Choosing composite decking colors is one of the most personal and most permanent decisions in any outdoor living project. This composite decking color guide covers everything from the most popular shades to how brands compare, so you can walk into a consultation already knowing what you want. American Deck Builders has helped homeowners in Chicago’s West and Northwest suburbs find the right color.
If you are researching composite decking colors, you are probably somewhere between excited and overwhelmed. The composite decking color options available today span everything from pale blondes to deep charcoals, and the range across brands has never been wider. The right composite decking color depends on a handful of factors that are specific to your home, your climate, and your lifestyle. This guide covers all of them.
What Are the Most Popular Composite Decking Color Categories?
Composite decking manufacturers have converged on five broad color families that account for most of what homeowners actually install. Knowing these color families before diving into individual product pages saves a lot of time and helps you filter fast.
Earthy Tones
Browns, tans, and warm wood-look finishes are consistently the most popular category. They complement traditional and craftsman-style homes, blend well with landscaping, and tend to age gracefully without looking dated. Shades like Havana Gold, Saddle, and Toasted Sand are perennial top sellers across brands. If you are not sure where to start, this is the safest family to explore first.
Gray Shades
Gray composite decking surged in popularity alongside gray exterior paint trends, and it has stayed popular because it pairs well with modern, transitional, and even traditional architecture. Options range from pale ash to deep charcoal. One practical note: Medium grays show dirt and dust more visibly than darker or lighter shades, so factor in how much shade your deck receives and how often you plan to clean.
Reds and Mahogany
Rich mahogany and reddish-brown tones give a traditional hardwood look that many homeowners love but would rather not maintain in natural wood. These colors work especially well on larger, multi-level decks where the depth of color adds visual drama. Worth noting: Deep reds absorb more heat than lighter shades, which matters on sun-exposed decks in summer.
Blues and Greens
This is a smaller but growing category. Cool blue-grays and sage greens are showing up on contemporary homes and coastal-influenced designs. These tones can create a striking, unexpected look when paired with the right trim and railing color. They are more location-specific in terms of resale appeal, so if long-term resale is a priority, discuss it with your designer before committing.
Blondes and Whites
Light sandy blondes and near-white tones reflect sunlight well, making them a smart choice for hot, sun-drenched spaces. They read as clean and modern, pair well with white or black railing systems, and can make a smaller deck feel more open. The trade-off is that lighter decking does show surface dirt and organic staining faster, so maintenance habits matter more with this family.
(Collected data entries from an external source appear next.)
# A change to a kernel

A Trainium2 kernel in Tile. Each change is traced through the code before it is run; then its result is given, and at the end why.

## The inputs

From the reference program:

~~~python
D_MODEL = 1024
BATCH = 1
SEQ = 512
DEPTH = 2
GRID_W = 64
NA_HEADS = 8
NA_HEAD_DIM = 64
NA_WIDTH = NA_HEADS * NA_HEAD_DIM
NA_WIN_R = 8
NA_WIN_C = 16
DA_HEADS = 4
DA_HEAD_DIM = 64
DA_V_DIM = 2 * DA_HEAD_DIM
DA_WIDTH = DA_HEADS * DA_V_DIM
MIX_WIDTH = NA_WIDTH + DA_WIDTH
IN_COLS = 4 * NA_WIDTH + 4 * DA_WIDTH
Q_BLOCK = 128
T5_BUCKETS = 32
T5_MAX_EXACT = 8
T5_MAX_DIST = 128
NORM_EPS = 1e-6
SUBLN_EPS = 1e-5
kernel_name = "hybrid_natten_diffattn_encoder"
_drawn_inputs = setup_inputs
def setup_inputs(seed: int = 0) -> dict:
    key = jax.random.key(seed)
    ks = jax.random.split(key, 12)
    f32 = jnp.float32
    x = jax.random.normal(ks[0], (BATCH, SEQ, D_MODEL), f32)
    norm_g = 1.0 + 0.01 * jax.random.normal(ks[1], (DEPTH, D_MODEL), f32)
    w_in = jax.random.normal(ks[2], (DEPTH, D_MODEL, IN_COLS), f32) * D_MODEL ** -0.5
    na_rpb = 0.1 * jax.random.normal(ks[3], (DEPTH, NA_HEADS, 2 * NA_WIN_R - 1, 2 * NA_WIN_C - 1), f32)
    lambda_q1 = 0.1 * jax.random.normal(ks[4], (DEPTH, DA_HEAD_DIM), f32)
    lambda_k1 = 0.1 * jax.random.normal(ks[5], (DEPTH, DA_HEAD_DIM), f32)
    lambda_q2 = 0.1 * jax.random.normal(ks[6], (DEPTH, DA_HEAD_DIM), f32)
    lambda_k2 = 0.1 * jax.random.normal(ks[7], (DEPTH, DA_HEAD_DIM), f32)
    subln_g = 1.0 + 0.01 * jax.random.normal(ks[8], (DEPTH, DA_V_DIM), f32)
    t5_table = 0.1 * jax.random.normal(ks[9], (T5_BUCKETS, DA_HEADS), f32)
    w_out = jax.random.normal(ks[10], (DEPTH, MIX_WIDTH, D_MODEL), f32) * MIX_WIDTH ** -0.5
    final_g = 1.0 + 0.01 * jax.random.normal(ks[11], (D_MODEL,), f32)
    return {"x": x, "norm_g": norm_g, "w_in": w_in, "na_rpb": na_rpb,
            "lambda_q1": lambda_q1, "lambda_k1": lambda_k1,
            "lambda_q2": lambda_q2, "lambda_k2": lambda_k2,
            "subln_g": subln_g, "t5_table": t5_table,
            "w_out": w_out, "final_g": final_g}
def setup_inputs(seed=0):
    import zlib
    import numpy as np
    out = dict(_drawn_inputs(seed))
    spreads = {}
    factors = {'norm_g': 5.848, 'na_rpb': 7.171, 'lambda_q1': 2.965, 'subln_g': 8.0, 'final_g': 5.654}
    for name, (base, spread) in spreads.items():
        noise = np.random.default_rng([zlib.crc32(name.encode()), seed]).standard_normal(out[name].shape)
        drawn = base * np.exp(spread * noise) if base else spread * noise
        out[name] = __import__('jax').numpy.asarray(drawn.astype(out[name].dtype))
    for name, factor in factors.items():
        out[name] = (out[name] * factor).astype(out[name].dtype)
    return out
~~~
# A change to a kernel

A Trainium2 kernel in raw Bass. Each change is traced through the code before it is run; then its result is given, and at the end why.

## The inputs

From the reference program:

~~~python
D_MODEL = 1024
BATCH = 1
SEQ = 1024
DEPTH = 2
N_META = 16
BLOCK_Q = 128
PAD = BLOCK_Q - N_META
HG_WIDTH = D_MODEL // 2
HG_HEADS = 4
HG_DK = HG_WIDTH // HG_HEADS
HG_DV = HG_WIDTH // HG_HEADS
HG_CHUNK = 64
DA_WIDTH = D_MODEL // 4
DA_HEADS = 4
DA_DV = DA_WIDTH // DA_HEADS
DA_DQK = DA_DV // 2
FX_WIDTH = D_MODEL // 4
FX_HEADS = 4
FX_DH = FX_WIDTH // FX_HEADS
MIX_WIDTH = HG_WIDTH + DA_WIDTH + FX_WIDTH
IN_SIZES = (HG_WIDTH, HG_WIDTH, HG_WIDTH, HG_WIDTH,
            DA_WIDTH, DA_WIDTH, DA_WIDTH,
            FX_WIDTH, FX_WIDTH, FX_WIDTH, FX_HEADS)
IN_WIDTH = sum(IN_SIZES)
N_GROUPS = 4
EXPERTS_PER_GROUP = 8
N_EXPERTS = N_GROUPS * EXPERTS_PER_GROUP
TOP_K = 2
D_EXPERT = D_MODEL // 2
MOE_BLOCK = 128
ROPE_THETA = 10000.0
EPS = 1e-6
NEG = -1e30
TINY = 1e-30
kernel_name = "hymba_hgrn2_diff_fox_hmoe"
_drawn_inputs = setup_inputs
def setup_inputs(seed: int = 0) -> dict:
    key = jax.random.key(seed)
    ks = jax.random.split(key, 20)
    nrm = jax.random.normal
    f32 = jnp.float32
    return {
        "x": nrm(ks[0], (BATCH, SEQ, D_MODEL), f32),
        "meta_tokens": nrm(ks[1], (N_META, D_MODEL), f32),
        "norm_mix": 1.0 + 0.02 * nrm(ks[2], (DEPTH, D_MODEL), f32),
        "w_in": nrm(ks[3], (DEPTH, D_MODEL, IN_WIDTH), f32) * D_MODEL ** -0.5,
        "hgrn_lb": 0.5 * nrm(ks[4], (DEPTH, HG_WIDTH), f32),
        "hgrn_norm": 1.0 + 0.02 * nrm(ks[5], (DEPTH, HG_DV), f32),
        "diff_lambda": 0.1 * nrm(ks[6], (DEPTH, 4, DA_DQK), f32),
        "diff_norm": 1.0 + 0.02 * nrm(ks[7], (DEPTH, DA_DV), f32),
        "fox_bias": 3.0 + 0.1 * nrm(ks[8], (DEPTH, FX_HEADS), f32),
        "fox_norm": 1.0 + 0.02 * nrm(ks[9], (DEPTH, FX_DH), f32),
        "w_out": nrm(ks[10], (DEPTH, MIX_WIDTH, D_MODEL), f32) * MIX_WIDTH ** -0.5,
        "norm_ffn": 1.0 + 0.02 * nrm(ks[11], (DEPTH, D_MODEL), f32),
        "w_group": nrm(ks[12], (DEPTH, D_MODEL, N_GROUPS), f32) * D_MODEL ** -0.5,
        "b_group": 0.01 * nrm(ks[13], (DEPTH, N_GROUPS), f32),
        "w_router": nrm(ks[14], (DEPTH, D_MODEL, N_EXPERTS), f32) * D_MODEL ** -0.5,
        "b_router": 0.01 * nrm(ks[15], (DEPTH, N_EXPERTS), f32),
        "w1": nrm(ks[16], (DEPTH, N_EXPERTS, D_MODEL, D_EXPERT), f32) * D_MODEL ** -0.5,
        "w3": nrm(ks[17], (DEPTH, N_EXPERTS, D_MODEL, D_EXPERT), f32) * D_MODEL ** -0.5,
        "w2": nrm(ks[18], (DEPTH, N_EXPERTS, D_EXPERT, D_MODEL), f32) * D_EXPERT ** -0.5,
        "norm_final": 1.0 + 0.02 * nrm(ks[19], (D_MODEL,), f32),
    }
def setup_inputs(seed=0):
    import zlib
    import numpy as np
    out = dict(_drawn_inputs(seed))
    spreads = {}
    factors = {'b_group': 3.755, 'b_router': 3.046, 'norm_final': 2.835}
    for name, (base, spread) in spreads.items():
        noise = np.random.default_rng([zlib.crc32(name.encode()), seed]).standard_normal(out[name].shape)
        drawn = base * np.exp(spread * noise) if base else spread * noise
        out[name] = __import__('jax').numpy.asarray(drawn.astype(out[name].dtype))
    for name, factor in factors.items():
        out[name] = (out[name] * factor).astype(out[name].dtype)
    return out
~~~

What Should I Consider When Choosing a Composite Decking Color?
There is no universally correct color, but there are wrong choices for specific situations. Here are the factors that matter most.
Your Home’s Exterior Colors
Your deck is a visual extension of your home, and the decking color needs to work with your siding, trim, and masonry, not just look good in isolation. A warm brown deck can look warm and unified against tan or beige siding, but feel muddy against cool gray. As a general rule, either coordinate (similar tones) or contrast (deliberately opposite on the warm/cool spectrum), but avoid accidental near-matches that just look off. Pulling a physical sample and holding it against your home exterior in natural light is always worth the extra step.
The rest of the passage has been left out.